Mucosal immune systems, as the frontiers of host-microbial interactions, consist of a variety of immune cell types including natural killer (NK) cells, dendritic cells, macrophages, B and T lymphocytes. This population of cells actively modulate the composition and activity of microbiome. The mucus covering epithelium consists of two layers: an inner firm layer, and an outer nonattached layer where the normal intestinal microbiota inhabits (Johansson et al., 2011). For discernment of biogeographic relevance in host-microbial interactions, collection of lavage or biopsy samples are warranted for two reasons: first, the phylogenetic composition of mucosa-associated microbiota is distinct from that of the luminal compartment (Eckburg et al., 2005; Tong et al., 2013); second, fecal samples are a mixture of products from all intestinal regions, which may obscure the unique biogeography of host-bacteria interactions along intestine (Li et al., 2011).
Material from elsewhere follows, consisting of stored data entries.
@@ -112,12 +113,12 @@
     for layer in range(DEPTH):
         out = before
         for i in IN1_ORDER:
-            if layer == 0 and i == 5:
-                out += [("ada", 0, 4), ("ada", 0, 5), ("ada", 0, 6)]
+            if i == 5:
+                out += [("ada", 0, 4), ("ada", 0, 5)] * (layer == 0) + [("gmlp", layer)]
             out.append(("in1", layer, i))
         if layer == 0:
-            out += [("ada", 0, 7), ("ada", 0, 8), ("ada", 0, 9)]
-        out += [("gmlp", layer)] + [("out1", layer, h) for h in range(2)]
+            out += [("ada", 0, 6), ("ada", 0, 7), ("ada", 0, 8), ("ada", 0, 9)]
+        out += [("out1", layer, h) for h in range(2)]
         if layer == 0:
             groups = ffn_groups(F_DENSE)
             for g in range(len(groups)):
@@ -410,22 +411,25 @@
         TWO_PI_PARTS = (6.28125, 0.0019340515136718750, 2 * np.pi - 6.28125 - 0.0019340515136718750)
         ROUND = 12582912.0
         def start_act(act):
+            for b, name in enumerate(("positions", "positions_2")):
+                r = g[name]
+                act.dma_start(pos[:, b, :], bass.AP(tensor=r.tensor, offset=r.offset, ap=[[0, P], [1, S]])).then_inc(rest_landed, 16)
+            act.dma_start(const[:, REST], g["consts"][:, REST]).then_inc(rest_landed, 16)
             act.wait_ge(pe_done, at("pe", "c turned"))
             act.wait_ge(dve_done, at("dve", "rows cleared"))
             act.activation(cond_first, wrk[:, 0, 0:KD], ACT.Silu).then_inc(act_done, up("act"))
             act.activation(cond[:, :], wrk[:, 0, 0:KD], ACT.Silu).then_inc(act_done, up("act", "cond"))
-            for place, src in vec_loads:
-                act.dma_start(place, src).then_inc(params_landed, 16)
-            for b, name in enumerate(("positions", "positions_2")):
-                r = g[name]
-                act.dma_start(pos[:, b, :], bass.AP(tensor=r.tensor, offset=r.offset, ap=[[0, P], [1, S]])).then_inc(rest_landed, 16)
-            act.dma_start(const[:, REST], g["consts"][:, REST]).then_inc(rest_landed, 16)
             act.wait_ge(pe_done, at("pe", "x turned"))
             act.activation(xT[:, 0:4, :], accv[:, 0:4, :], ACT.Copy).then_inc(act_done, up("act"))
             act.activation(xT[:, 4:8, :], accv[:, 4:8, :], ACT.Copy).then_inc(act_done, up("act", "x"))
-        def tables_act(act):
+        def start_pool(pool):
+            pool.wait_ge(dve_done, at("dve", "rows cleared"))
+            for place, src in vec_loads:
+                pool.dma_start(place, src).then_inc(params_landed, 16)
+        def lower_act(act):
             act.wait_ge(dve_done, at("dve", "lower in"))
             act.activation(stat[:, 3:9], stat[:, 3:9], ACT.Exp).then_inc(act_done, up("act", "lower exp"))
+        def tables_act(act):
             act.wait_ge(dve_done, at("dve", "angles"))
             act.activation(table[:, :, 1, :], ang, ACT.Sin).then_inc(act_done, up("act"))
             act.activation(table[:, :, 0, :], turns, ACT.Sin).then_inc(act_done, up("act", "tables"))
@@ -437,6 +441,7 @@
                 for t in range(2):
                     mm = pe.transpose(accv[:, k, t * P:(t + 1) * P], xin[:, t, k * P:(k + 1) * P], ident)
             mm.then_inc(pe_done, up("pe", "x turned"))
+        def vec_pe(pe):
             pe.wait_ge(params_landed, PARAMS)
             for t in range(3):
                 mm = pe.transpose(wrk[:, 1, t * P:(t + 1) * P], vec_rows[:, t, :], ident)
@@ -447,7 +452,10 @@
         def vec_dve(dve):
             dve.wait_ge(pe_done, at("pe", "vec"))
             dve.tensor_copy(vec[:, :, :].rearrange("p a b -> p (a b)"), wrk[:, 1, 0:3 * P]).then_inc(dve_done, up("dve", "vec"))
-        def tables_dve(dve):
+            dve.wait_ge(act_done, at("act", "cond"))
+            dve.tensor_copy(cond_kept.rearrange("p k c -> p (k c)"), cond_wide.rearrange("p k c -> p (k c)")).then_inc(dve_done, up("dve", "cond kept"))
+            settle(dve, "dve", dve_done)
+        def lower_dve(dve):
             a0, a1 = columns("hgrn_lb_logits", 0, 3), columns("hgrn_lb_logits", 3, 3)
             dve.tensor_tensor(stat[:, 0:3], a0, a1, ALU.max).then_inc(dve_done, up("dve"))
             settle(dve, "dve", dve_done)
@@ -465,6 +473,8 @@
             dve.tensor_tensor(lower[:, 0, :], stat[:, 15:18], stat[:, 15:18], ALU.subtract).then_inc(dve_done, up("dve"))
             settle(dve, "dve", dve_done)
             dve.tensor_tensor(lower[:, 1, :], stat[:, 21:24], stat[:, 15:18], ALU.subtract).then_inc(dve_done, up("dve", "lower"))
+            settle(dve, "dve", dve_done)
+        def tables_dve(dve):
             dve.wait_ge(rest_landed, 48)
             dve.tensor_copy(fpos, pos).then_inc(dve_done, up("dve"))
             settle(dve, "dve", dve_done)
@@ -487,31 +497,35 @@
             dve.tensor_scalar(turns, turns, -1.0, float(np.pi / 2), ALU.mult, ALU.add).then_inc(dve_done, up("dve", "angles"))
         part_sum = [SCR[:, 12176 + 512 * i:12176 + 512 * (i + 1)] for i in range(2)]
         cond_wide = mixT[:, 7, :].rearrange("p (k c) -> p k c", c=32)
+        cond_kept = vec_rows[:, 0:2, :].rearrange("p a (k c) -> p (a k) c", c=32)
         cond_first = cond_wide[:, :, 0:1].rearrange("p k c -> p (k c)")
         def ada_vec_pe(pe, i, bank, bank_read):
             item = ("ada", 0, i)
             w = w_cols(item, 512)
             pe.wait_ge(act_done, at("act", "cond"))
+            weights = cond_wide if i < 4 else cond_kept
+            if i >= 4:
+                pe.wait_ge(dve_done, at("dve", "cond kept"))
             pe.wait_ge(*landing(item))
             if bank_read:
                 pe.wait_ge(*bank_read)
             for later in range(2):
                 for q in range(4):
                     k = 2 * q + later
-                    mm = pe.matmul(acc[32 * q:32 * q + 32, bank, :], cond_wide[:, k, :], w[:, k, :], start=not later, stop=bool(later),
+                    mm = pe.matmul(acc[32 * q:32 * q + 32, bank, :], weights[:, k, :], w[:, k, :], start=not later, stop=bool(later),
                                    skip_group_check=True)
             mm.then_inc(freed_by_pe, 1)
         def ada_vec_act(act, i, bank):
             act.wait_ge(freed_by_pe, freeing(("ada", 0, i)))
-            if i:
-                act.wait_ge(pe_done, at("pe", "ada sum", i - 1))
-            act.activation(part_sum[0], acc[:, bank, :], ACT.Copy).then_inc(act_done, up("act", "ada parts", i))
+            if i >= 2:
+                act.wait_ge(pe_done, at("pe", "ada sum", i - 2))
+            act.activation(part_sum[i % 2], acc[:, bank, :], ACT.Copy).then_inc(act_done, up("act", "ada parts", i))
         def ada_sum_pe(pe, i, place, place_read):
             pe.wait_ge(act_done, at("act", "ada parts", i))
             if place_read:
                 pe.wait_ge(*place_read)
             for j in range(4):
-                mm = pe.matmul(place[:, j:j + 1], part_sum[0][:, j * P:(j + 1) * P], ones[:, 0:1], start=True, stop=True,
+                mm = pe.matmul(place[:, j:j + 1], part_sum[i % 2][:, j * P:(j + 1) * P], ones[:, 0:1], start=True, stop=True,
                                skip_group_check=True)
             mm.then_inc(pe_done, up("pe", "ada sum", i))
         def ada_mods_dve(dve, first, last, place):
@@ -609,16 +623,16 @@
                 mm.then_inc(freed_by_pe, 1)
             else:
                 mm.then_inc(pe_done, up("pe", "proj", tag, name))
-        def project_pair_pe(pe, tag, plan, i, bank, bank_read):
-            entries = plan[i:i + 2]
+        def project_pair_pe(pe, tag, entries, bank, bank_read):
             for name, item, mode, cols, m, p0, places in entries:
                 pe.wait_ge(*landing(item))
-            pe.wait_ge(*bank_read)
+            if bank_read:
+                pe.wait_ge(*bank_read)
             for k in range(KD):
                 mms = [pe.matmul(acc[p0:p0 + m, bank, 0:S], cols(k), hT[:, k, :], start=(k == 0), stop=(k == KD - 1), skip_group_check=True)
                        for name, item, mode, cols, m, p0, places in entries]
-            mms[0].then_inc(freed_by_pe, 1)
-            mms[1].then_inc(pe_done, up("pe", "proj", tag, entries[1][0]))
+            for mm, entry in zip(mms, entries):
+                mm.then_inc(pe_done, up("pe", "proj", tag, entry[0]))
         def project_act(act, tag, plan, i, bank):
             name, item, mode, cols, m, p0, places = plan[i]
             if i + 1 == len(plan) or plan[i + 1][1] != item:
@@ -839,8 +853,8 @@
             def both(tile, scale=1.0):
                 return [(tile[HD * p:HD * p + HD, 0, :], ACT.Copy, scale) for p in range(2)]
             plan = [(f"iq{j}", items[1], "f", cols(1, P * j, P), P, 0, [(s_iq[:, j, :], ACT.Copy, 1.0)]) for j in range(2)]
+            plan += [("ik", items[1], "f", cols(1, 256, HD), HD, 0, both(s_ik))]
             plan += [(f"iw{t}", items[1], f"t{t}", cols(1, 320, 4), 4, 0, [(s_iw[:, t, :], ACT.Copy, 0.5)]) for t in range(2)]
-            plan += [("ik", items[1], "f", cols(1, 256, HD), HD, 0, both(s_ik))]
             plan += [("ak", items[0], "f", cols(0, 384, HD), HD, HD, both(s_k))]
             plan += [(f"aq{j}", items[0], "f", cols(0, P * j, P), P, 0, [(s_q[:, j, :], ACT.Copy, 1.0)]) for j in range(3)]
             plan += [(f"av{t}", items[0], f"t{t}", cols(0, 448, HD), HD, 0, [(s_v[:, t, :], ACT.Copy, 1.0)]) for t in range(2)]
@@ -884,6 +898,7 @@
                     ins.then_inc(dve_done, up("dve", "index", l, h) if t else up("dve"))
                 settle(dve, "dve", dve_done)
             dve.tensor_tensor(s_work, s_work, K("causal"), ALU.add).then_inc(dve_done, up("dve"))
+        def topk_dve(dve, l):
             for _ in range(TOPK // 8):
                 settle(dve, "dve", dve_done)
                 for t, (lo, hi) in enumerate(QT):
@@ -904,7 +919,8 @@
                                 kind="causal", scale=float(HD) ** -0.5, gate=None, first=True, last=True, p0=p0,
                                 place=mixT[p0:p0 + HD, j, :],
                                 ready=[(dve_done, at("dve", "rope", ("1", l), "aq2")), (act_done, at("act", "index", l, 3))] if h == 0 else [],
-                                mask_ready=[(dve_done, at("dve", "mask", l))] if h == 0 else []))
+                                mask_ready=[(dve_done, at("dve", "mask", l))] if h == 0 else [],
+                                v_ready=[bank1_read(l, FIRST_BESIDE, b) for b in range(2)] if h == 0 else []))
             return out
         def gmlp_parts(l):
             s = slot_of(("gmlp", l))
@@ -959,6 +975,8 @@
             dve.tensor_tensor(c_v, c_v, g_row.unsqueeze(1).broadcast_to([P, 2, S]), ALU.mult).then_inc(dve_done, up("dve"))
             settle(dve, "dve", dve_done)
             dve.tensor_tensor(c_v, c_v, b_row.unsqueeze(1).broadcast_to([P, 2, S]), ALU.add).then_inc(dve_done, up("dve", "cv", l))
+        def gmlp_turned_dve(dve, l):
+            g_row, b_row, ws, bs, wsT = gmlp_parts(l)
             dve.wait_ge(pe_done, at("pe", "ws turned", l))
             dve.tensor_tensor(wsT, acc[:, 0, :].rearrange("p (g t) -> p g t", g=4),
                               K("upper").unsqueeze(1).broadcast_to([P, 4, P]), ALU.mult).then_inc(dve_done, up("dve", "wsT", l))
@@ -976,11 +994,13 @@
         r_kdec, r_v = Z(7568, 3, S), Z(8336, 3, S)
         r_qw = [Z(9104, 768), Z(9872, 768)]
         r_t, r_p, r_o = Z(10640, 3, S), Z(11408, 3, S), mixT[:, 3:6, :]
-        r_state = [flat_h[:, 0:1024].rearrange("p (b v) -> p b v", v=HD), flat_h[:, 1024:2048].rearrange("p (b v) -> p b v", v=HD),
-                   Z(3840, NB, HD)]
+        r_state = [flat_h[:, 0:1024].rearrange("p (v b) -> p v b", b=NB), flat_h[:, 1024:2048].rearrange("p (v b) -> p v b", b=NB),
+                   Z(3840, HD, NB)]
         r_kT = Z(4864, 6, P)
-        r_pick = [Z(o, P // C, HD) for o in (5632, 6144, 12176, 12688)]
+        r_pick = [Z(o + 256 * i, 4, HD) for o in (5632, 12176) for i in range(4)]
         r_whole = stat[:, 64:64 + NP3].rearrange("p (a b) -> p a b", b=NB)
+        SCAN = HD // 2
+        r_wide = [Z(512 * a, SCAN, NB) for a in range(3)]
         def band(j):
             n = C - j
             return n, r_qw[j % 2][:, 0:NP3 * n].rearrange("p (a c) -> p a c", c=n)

The fecal sample from Basic Protocol 1 and the lavage biospecimen from Basic Protocol 3 can also be subjected to other high-throughput analyses in addition to 16S rRNA sequencing. For example, fecal samples can be analyzed for virome, fungome, meta-metabolome, meta-proteome and meta-transcriptome. The supernatant of lavage sample contains soluble components of the mucosal surface, and can generate a rich dataset of host proteome and metabolome (Li et al., 2011; McHardy et al., 2013a). To achieve unprecedented understanding of the ecological structures and biomolecular activities of the gut microbiome, it is necessary to extend the analysis to multiple levels of biological organization – genome content, gene expression, protein expression, and metabolism (Nicholson et al., 2012; Raes and Bork, 2008). Appropriate sampling approaches are needed for multi’omic profiling of the gut ecosystem, to disentangle the complex host-microbial metabolic interplay. Although only a limited number of integrative ‘omics profiles of the gut microbiota currently exist (Erickson et al., 2012; McHardy et al., 2013a; Perez-Cobas et al., 2012), multi’omic studies have shown great potential in providing a holistic picture of the metabolic status of the gut microbiota and the host response to functional changes.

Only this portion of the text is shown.